▶ HOW TO COMPLETE THIS TASK
Write only the number of lines in the data that contain the word "bhld".

▶ DATASET
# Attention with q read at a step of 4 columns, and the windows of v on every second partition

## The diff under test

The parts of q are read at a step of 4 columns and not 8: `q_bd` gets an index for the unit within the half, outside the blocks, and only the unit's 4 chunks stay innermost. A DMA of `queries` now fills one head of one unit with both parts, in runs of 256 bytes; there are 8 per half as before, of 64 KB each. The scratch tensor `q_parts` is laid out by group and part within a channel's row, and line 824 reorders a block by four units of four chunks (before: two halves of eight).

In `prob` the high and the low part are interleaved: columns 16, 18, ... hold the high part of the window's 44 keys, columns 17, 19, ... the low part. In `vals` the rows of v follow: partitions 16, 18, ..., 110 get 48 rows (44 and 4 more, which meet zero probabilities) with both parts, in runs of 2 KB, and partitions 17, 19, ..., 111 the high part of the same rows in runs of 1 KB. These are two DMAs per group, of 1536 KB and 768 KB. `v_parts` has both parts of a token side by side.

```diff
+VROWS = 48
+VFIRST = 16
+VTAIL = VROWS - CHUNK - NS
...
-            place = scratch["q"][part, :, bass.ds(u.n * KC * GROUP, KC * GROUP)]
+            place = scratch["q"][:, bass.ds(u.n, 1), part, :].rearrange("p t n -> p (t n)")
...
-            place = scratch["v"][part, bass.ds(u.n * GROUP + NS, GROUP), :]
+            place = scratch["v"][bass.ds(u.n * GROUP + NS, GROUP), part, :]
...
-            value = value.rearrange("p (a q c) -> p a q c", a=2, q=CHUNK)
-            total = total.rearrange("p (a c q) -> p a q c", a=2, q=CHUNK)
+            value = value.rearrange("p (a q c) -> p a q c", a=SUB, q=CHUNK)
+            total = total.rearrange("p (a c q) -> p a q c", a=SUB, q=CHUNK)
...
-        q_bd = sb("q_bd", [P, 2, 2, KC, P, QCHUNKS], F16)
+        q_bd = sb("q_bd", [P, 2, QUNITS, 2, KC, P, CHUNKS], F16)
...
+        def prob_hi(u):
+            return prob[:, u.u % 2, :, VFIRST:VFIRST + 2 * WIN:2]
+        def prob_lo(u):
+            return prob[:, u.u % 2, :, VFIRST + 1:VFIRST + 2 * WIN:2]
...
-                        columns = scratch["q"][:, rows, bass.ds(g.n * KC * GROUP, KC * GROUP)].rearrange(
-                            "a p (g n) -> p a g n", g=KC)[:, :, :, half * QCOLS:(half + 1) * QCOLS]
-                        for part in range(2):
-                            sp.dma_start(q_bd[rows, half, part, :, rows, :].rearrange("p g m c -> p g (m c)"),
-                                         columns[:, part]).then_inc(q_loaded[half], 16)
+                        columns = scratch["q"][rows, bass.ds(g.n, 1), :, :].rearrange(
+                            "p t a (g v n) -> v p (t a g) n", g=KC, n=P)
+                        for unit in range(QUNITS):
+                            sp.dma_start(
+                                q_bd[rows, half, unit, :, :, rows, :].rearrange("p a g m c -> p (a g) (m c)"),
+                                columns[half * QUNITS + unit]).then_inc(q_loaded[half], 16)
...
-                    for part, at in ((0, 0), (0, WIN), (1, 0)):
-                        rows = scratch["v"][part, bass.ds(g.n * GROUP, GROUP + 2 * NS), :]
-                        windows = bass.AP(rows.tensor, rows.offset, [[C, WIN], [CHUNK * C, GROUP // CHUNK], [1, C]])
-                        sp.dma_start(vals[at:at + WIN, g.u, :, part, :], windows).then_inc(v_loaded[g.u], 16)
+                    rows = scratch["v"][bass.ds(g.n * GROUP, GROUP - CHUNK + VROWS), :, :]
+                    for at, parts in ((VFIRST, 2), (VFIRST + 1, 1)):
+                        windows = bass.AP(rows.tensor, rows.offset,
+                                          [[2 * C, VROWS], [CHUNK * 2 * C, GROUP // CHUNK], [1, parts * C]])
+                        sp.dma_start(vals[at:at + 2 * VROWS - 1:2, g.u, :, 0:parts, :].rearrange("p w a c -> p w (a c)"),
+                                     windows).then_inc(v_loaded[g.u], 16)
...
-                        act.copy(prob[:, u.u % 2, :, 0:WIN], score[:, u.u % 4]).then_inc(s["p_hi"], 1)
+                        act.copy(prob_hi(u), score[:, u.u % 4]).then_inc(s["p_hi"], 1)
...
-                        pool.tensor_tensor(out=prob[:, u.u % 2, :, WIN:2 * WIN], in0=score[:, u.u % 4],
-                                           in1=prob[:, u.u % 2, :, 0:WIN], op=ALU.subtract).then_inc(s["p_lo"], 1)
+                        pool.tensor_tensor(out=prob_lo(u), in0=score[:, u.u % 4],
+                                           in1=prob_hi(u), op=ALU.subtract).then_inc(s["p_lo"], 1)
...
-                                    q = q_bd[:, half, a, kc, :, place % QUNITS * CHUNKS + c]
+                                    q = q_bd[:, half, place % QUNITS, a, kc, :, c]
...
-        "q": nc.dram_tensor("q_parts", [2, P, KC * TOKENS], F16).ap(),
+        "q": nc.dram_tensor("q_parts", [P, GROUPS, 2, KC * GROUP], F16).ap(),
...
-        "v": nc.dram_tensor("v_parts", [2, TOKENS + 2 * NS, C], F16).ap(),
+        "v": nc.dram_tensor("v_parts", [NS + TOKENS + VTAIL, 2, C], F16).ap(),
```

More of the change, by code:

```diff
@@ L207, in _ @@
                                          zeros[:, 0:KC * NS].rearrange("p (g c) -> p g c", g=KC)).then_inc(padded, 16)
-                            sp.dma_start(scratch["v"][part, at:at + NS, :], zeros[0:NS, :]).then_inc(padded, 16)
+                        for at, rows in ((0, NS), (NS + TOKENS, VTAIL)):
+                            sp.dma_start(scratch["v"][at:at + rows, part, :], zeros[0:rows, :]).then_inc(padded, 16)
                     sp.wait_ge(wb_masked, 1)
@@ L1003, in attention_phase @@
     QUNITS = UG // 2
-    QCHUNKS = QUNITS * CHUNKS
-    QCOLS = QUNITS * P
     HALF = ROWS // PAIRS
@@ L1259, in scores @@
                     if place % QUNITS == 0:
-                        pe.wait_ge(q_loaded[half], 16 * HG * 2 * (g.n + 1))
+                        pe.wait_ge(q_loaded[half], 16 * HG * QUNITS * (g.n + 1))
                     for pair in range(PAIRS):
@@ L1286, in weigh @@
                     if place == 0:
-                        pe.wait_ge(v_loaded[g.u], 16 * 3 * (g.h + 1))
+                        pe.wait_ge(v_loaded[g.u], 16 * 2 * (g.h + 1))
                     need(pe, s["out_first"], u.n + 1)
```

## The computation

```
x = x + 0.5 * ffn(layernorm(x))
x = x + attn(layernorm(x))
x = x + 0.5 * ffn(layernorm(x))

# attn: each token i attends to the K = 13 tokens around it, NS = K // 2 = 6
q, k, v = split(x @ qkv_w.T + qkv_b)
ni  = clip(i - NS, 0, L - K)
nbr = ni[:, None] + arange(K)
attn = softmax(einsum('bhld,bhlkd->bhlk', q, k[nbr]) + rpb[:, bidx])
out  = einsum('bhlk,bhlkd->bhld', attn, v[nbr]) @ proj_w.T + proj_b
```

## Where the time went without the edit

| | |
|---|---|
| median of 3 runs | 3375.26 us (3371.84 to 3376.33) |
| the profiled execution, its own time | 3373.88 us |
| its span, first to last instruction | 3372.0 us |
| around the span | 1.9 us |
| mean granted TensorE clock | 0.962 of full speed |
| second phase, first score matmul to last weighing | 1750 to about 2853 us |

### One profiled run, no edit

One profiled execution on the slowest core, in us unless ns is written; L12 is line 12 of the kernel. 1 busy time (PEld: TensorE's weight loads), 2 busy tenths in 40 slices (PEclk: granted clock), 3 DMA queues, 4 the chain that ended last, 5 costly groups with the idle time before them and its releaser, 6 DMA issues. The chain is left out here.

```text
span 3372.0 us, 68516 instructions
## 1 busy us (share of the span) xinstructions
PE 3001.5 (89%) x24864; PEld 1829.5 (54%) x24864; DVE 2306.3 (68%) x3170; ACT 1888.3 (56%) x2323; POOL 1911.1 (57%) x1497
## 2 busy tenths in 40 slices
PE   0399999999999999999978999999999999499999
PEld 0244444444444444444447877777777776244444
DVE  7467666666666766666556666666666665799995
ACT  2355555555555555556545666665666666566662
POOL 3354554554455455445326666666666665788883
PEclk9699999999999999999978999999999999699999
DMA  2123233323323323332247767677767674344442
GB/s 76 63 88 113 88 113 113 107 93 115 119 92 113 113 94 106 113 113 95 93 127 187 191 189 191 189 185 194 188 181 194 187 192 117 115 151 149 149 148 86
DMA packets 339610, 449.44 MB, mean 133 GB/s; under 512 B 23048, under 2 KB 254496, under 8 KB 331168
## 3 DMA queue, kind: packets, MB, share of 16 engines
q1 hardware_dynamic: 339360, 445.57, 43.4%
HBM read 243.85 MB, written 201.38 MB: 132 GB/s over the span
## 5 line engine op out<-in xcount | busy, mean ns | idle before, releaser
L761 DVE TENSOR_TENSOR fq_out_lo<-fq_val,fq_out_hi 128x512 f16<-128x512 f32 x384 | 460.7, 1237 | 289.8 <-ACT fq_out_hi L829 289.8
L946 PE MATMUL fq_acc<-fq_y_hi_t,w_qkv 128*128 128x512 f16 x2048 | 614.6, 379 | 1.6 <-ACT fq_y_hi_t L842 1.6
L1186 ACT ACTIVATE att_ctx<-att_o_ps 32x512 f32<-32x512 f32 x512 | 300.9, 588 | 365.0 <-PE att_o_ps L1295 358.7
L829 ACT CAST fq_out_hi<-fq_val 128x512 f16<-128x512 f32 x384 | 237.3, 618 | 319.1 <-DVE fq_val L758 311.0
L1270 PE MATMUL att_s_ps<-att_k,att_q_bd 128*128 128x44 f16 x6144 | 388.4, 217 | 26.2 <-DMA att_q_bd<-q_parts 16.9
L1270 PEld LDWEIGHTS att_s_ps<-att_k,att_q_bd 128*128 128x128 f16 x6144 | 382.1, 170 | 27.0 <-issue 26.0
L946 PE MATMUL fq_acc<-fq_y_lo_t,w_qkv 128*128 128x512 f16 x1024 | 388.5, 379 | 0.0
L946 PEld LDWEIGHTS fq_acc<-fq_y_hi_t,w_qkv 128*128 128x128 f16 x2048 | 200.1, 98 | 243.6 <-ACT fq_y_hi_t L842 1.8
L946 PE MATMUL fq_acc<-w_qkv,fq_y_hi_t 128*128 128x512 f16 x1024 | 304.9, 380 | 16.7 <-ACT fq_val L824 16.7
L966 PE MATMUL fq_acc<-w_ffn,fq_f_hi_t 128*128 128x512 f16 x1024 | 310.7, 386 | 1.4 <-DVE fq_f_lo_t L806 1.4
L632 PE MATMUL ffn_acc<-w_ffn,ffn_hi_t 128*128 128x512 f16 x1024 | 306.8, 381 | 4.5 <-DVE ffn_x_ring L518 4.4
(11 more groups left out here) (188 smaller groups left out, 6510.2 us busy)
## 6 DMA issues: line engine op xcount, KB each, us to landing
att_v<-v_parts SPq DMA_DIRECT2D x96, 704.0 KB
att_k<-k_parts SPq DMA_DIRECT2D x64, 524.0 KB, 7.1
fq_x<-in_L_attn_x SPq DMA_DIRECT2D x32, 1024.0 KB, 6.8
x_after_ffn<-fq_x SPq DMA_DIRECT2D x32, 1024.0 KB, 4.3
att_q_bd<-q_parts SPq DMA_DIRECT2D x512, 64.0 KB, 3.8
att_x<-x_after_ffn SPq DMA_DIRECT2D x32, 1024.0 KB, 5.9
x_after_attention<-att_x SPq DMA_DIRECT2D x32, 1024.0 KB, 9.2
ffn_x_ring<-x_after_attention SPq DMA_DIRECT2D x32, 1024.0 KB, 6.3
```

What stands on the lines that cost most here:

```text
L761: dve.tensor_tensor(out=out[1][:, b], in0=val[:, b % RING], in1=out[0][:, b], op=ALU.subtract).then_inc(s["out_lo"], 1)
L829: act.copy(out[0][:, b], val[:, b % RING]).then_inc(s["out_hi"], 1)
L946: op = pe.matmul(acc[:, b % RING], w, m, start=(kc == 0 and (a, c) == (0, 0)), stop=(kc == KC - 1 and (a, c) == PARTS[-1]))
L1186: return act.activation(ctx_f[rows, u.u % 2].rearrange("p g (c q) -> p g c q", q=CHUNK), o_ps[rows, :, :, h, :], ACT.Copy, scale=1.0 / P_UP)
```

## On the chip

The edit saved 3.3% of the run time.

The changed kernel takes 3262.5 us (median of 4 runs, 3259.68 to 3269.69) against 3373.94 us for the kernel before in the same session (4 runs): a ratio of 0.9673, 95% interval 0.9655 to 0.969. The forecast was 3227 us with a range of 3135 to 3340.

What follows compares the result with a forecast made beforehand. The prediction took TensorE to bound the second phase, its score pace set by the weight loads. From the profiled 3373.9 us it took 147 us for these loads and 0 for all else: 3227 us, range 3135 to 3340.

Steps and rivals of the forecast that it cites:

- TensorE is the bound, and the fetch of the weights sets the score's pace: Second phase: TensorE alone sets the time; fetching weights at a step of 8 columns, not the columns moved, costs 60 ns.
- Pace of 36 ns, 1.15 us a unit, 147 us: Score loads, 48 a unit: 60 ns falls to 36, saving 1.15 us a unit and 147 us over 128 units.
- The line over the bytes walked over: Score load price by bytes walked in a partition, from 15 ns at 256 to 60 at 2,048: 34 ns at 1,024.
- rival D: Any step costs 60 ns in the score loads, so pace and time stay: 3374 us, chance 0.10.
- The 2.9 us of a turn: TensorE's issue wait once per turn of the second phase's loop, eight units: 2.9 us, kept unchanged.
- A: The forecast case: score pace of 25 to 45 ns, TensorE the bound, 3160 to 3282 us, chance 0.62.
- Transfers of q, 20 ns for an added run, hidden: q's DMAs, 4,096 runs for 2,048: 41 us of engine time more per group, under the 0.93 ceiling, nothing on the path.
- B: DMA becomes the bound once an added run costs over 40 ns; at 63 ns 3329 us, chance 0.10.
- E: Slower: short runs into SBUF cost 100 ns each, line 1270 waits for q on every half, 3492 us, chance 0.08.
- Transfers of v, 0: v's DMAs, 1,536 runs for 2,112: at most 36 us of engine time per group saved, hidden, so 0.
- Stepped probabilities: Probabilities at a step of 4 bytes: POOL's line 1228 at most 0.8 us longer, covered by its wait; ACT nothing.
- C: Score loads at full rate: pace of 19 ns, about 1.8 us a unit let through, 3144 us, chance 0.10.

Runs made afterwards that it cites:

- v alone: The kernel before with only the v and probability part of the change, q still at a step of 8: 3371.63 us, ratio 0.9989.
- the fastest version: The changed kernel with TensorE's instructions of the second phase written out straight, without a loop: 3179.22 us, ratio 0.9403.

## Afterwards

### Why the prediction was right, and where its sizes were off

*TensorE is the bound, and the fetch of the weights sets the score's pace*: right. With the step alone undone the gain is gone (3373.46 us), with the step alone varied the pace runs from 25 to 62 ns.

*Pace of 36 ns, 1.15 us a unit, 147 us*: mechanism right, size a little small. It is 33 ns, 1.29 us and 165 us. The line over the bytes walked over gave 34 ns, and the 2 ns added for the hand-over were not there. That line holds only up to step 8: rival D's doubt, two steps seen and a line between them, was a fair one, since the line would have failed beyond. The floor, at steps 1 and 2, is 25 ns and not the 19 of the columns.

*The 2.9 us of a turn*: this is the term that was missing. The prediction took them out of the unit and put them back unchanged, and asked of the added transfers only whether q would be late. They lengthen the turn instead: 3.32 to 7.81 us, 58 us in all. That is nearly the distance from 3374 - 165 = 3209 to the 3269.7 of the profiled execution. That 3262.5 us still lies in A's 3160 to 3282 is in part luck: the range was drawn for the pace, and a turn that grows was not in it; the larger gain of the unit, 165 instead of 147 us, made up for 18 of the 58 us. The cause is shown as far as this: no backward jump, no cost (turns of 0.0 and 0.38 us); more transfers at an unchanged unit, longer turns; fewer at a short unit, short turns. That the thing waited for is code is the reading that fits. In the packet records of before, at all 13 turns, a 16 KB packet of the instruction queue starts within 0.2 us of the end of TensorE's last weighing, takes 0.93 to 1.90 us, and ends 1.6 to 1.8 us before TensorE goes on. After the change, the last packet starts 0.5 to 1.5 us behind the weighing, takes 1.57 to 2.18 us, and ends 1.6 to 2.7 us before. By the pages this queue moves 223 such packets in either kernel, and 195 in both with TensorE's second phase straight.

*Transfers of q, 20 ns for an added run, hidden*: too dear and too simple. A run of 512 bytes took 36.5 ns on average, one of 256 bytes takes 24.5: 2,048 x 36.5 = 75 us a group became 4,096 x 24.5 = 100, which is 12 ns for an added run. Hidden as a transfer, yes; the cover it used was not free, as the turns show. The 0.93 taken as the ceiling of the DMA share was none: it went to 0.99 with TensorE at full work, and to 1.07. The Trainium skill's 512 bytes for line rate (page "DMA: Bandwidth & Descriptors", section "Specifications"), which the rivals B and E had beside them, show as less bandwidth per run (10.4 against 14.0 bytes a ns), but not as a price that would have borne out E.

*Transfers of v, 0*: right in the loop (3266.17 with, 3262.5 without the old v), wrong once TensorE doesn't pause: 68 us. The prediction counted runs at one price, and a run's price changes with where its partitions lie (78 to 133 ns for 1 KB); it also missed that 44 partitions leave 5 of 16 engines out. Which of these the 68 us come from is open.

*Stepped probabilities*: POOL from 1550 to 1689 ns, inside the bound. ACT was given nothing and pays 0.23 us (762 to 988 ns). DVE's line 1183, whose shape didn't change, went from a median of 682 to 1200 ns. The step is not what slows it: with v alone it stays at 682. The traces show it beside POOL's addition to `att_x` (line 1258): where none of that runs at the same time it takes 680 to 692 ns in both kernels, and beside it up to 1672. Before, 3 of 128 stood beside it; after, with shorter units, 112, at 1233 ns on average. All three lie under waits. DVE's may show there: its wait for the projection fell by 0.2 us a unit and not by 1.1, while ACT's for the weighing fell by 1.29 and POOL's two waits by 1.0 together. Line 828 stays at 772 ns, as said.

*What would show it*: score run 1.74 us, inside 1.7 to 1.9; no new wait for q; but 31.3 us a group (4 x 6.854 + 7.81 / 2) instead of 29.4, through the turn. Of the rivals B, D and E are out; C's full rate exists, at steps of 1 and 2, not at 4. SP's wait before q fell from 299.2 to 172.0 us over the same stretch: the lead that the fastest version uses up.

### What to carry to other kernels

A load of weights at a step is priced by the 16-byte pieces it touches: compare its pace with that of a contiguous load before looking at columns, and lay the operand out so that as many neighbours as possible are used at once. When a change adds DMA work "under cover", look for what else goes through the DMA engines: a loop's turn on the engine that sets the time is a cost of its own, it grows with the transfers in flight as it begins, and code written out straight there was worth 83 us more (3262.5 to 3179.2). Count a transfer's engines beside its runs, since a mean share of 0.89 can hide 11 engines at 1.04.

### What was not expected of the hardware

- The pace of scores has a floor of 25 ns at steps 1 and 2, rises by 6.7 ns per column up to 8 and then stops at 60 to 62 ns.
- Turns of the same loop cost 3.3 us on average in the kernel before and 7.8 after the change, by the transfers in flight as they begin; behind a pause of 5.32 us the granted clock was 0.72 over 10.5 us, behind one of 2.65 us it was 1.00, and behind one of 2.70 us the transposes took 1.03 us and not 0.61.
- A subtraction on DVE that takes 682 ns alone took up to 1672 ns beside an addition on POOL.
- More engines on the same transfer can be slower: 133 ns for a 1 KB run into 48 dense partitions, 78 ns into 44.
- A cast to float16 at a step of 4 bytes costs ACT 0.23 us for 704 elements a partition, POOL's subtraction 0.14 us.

▶ YOUR RESPONSE
2